Injury to the spinal cord can result in severe and profound impairment including quadriplegia, paraplegia, hemiplegia, or a less severe but still profound impairment.

The catastrophic and life-changing impairment of a spinal cord injury can involve practitioners from virtually all areas of the healthcare system, including physiotherapists, chiropractors, general practice physicians, orthopaedic surgeons, neurosurgeons, vascular surgeons, oncologists, and so on.

Many spinal cord injury malpractice cases involve the failure of one or more of the treatment providers to act with the proper level of urgency in recognizing or treating a potential spinal cord injury.

This delay may cause or contribute to the development or exacerbation of a spinal cord injury. Other cases involve a spinal cord injury which itself was caused by the negligence of health care practitioners.

Examples of this include:

  • negligent surgical procedures, which result in direct injury to the spinal cord
  • a cut-off blood supply
  • development of severe hematoma or infection, which results in a severe impingement of the spinal cord and resulting injury

Due to the fact that there are a wide variety of mechanisms for spinal cord injury, including negligent causes and non-negligent causes, spinal cord injury cases are some of the most complicated medical malpractice cases.
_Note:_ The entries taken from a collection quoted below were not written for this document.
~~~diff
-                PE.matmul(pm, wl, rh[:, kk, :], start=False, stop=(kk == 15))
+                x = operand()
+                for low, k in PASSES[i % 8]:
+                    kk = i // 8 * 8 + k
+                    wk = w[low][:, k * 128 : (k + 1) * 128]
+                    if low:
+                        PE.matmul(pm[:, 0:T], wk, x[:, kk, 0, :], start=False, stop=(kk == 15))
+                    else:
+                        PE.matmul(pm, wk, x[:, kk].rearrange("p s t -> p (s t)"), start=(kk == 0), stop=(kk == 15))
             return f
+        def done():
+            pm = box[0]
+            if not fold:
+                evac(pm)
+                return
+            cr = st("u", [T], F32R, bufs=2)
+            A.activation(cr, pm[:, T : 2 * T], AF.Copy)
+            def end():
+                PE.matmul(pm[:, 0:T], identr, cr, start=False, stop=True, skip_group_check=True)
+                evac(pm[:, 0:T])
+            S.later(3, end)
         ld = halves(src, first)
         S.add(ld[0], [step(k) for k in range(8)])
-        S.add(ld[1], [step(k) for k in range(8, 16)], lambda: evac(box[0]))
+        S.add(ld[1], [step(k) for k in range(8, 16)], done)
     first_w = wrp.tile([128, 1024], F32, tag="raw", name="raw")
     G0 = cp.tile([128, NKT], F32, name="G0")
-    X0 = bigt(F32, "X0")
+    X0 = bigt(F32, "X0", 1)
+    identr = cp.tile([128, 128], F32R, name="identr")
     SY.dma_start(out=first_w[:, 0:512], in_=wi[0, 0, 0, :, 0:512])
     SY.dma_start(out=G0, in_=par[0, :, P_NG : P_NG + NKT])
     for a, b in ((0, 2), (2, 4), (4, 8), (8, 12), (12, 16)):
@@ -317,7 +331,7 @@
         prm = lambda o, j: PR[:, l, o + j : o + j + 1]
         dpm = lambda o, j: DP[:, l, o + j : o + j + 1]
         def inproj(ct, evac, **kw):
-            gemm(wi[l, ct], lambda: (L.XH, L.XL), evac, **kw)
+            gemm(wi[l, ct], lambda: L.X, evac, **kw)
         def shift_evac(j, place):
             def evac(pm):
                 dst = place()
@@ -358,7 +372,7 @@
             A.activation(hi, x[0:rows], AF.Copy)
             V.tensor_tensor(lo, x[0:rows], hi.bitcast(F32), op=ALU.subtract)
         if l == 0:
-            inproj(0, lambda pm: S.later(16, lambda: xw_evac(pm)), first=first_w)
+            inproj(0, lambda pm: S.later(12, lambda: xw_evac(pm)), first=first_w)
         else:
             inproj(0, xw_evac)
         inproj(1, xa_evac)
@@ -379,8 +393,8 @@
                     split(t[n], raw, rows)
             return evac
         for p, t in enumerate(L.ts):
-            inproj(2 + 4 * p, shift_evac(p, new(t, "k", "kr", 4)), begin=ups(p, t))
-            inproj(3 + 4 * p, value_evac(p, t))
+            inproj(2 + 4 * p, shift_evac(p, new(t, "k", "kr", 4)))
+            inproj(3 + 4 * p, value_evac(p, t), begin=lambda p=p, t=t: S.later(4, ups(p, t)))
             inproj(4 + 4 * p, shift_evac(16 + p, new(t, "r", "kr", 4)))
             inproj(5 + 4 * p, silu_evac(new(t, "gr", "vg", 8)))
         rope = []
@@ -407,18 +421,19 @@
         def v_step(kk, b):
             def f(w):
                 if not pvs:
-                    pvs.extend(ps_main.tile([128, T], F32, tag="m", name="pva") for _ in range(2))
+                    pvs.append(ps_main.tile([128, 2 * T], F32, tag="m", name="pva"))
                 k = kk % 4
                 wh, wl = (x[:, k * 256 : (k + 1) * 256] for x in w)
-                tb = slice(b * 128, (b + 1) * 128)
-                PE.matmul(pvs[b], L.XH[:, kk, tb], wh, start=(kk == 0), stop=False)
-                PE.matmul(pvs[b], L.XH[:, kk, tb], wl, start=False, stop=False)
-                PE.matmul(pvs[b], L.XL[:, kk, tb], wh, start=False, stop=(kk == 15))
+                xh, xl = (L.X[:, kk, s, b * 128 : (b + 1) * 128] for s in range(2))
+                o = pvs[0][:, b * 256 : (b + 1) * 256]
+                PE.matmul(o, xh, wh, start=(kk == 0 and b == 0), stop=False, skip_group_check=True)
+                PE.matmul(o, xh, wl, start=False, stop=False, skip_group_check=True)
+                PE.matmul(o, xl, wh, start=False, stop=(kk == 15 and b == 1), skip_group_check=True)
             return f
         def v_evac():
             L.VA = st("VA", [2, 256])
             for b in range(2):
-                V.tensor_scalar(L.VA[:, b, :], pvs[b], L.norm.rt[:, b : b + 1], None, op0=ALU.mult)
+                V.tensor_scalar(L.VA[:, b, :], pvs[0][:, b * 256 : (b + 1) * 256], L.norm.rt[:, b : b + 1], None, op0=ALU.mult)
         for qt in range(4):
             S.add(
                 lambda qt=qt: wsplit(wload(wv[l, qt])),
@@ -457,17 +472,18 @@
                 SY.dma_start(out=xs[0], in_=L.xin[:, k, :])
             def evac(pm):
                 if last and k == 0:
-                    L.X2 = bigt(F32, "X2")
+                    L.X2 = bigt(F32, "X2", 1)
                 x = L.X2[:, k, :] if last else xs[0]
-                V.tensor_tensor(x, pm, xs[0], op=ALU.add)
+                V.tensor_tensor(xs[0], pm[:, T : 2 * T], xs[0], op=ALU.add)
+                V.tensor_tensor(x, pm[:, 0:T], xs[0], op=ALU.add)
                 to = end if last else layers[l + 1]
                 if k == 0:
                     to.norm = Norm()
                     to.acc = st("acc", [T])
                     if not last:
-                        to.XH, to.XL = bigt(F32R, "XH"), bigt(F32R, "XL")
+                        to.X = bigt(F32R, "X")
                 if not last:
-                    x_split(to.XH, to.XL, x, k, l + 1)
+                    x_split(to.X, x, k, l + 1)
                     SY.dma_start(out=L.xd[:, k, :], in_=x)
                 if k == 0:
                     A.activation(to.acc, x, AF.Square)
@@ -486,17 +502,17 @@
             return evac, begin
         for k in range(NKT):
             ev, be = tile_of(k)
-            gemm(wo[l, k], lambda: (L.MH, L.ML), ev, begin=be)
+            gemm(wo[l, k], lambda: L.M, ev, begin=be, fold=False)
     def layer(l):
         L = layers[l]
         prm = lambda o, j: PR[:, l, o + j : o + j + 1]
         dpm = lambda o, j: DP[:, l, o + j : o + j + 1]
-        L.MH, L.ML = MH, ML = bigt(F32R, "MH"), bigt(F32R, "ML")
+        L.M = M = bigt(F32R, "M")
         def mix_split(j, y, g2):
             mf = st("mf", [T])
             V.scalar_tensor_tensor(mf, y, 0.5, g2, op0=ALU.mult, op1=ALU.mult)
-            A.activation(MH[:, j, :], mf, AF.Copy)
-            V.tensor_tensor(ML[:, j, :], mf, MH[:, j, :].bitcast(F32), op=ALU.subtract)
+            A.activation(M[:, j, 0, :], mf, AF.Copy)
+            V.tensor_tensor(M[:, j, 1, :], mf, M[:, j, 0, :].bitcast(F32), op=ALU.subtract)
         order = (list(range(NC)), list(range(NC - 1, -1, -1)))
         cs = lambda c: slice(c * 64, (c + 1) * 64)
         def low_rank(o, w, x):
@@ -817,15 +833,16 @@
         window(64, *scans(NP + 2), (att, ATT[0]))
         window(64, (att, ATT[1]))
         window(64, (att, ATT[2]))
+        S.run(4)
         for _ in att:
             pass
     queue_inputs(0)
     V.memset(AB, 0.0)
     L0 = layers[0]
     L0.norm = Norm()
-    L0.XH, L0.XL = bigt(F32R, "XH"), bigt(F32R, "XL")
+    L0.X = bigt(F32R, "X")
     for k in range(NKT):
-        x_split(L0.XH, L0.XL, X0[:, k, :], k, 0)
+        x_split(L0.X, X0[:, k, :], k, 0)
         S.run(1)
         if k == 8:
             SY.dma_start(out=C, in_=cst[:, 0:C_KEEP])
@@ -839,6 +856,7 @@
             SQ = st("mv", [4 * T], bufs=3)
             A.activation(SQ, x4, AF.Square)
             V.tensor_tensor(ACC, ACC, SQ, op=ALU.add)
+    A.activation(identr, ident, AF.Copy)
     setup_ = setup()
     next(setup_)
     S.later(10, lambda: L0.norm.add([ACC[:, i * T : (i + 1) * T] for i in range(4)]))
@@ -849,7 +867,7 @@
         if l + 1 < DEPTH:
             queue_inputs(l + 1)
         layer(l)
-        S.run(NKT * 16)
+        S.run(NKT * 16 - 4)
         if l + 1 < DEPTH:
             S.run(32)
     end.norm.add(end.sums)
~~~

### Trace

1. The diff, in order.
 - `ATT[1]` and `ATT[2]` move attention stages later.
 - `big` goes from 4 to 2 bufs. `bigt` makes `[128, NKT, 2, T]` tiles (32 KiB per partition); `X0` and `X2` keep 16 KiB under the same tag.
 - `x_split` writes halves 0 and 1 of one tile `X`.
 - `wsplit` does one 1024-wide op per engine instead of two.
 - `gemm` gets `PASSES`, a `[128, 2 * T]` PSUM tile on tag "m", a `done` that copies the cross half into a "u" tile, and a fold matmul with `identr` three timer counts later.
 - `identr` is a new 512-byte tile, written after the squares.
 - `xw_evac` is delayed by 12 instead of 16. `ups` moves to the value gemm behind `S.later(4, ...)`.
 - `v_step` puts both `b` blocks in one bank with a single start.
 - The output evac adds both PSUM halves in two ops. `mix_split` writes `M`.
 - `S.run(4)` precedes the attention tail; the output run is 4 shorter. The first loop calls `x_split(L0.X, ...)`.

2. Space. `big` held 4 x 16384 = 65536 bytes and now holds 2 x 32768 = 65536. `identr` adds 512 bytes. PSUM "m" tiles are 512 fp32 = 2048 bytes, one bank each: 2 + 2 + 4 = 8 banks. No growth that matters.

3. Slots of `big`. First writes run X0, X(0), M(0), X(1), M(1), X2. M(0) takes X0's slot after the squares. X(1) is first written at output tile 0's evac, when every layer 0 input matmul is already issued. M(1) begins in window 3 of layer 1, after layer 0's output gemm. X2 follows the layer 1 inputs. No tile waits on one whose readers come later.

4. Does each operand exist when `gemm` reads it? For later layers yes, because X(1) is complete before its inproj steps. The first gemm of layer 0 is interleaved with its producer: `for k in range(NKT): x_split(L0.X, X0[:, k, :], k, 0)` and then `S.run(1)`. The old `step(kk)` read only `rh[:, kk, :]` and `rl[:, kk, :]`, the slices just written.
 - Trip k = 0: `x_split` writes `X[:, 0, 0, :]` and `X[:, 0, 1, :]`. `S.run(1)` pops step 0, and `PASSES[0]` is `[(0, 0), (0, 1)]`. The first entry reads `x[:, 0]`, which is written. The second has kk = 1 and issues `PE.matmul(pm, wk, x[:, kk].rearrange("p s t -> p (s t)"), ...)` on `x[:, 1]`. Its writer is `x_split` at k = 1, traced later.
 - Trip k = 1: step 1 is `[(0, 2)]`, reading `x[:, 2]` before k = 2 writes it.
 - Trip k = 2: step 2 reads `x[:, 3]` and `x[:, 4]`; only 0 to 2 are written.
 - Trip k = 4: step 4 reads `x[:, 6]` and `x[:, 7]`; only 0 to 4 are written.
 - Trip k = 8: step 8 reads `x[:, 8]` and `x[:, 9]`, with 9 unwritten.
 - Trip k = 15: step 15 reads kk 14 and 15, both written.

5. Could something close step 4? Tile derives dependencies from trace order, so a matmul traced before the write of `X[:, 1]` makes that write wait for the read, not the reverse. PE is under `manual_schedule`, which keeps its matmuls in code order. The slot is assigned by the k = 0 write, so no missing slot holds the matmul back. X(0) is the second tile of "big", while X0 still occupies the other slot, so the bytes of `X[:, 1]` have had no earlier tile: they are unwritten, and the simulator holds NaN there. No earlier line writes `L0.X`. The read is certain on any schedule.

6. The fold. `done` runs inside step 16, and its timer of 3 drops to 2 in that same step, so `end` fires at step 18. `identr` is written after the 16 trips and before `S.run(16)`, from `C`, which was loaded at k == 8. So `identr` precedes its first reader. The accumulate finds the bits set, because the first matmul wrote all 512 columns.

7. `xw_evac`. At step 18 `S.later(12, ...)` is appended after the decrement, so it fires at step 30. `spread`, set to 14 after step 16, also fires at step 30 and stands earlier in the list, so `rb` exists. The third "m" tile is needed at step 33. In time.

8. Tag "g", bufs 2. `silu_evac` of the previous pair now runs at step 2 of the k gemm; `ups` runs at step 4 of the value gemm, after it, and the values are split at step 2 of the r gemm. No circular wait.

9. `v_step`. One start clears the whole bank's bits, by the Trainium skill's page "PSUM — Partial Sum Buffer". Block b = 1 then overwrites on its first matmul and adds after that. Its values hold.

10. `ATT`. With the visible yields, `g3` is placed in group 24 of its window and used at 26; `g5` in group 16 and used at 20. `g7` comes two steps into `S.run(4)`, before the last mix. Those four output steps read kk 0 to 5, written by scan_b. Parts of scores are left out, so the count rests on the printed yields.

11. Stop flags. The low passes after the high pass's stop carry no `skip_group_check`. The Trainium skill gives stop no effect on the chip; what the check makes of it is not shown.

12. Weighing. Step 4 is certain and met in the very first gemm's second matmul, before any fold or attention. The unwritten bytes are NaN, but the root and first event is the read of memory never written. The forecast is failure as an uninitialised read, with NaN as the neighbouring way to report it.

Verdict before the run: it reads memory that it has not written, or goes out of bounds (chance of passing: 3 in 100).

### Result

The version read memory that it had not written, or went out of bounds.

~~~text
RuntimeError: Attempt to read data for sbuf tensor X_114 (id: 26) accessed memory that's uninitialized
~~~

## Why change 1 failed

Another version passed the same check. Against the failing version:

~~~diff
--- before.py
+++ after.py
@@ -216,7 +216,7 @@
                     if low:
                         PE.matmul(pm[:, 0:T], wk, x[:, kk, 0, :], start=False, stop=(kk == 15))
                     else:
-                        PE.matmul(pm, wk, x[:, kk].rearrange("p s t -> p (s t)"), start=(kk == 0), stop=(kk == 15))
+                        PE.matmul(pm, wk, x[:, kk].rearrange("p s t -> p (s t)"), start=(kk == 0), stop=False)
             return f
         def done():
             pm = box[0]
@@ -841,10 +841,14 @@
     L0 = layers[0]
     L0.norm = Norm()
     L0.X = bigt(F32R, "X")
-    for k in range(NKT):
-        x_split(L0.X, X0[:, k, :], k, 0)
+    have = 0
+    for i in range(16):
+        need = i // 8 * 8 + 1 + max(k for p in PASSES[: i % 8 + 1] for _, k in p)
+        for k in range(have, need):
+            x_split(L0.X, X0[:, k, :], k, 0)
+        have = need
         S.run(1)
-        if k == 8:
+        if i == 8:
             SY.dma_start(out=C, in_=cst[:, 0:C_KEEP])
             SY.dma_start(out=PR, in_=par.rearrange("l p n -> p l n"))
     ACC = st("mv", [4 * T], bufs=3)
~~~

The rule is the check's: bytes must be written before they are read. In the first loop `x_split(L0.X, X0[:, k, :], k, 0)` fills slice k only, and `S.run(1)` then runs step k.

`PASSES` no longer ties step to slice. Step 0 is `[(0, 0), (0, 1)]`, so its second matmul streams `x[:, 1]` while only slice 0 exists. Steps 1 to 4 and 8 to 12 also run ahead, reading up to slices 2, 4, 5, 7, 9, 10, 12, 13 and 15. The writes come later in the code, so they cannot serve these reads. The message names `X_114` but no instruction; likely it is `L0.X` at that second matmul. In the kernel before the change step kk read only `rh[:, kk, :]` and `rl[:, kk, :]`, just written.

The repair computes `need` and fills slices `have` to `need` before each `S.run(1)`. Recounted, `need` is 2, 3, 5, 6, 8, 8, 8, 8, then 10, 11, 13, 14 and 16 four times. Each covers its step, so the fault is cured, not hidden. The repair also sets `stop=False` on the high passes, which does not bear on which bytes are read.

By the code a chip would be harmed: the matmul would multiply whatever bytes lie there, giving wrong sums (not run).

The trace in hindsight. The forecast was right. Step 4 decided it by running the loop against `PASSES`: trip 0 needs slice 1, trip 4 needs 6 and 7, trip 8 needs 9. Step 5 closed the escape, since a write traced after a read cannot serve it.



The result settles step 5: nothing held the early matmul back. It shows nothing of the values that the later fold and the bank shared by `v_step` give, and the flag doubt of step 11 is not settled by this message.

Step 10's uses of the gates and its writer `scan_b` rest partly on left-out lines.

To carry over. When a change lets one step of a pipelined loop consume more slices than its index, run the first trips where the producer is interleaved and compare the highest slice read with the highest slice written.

Whether it is at the emergency department or in a general practitioner’s office, health care practitioners are trained and expected to recognize the signs and symptoms of spinal cord injury. When a patient presents with possible spinal cord injury, health care practitioners must take necessary precautions to prevent further injury and arrange investigations (CT scans, MRI, and blood tests) to rule out the possibility of spinal cord injury.

The intent is to diagnose spinal cord injury (or conditions that could progress to spinal cord injury) as early as possible so the patient can be referred to the appropriate specialist (generally a spine surgeon trained in either orthopaedic surgery or neurosurgery) and that surgery, if necessary, can occur as quickly as possible. Once spinal cord injury is diagnosed, the goal is to preserve as much of the patient’s function as possible.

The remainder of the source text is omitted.